Study design
This was a single-center, single-oral dose, randomized, open-label,
three-step, 2 x 2 crossover phase 1 study conducted in 20 healthy adults
between February and May 2017 in Japan (Figure 2). The study protocol
and the informed consent form were approved by the institutional review
board of Hakata Clinic. All participants gave written informed consent
before initiation of any study-specific procedures. The study was
conducted in accordance with the ethical principles originating in or
derived from the Declaration of Helsinki, and Good Clinical Practice
guidelines.
Twenty subjects were randomized at the study site using medication
numbers in permutated blocks and treatment-sequence assignments, with
half the subjects assigned to each treatment sequence (sequence A and
sequence B). Subjects were admitted to the study center on day -1.

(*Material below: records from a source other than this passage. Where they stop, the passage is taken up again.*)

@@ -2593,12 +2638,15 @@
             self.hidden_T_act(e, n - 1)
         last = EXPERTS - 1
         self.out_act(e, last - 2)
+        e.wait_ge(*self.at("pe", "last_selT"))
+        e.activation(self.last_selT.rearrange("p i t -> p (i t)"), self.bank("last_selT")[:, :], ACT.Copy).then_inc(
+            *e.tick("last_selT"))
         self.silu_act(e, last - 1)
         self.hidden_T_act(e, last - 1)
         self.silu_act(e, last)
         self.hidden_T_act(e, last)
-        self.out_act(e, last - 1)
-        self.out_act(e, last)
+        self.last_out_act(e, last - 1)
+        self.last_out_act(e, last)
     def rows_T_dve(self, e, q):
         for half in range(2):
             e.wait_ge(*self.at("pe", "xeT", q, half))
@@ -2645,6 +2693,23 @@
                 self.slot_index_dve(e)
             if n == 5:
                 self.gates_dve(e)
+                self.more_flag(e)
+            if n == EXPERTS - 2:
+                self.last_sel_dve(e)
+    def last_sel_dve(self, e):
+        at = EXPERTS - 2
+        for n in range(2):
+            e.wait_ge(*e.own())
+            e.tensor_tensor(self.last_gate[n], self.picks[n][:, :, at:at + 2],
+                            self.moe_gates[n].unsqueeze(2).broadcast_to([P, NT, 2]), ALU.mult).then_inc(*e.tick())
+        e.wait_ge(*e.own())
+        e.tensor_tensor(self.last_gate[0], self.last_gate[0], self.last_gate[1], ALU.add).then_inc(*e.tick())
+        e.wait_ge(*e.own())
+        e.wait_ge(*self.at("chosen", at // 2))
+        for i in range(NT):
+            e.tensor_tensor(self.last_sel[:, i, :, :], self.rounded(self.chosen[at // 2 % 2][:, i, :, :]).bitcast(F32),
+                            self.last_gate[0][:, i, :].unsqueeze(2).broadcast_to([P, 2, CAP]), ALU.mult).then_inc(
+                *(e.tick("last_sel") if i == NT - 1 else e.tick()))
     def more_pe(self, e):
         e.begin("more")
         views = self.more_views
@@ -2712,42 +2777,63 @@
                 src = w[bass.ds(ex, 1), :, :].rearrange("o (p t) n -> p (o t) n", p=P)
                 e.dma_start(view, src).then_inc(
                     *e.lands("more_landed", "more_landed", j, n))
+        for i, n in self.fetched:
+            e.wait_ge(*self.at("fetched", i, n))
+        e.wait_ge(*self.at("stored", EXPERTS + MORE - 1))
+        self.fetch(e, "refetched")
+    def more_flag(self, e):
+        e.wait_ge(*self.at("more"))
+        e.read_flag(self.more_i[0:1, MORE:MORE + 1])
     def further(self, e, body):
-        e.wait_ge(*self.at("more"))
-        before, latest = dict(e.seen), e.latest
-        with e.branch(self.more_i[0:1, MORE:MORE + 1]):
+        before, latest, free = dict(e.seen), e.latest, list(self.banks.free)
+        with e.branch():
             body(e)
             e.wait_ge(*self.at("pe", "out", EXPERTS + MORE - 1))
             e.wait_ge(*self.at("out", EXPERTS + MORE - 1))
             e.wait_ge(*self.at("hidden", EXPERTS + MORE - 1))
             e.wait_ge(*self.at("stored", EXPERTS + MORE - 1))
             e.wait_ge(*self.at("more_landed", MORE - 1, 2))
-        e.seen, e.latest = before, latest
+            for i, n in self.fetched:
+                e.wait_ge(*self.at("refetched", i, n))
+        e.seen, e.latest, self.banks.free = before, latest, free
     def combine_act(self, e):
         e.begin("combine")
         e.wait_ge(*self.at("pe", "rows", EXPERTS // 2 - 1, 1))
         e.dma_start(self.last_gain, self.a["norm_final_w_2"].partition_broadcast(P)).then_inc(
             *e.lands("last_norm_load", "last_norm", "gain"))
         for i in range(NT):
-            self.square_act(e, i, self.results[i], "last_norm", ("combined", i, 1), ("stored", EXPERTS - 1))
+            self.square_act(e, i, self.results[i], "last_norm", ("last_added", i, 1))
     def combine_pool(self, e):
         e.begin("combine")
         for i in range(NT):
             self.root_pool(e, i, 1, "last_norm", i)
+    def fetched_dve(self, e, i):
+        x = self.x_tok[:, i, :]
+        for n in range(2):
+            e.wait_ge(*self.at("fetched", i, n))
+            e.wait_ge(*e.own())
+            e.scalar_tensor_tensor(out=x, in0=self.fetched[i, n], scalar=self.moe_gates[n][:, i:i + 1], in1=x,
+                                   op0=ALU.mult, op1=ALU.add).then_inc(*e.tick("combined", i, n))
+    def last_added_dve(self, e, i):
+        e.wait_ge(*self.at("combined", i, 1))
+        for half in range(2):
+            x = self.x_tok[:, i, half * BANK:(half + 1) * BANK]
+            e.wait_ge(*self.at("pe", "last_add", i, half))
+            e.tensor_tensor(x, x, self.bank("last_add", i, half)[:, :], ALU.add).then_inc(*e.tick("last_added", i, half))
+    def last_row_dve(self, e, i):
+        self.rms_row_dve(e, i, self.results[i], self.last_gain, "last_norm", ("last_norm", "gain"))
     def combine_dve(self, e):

Subjects in sequence A received a single oral dose of carotegrast methyl
960 mg in combination with oral rifampicin 600 mg on the morning of day
1 after overnight fasting (period I). After being discharged on day 2,
they were again admitted to the study center on day 7, and on the
morning of day 8, received a single oral dose of carotegrast methyl 960
mg after overnight fasting (period II). Subjects were discharged on day
9. Follow-up observation was conducted on day 14. The subjects in the
other group (sequence B) received the same treatments but in the
opposite order.
Because of inexperience in terms of systemic exposure and safety when
960 mg of carotegrast methyl is administered in combination with
rifampicin, we decided to adopt sentinel dosing administration. This
began with a small number of patients (two subjects) as Step 1, and
sequentially moving to Step 2 (four subjects) and Step 3 (remaining 14
subjects) while confirming safety and evaluating PK at each step.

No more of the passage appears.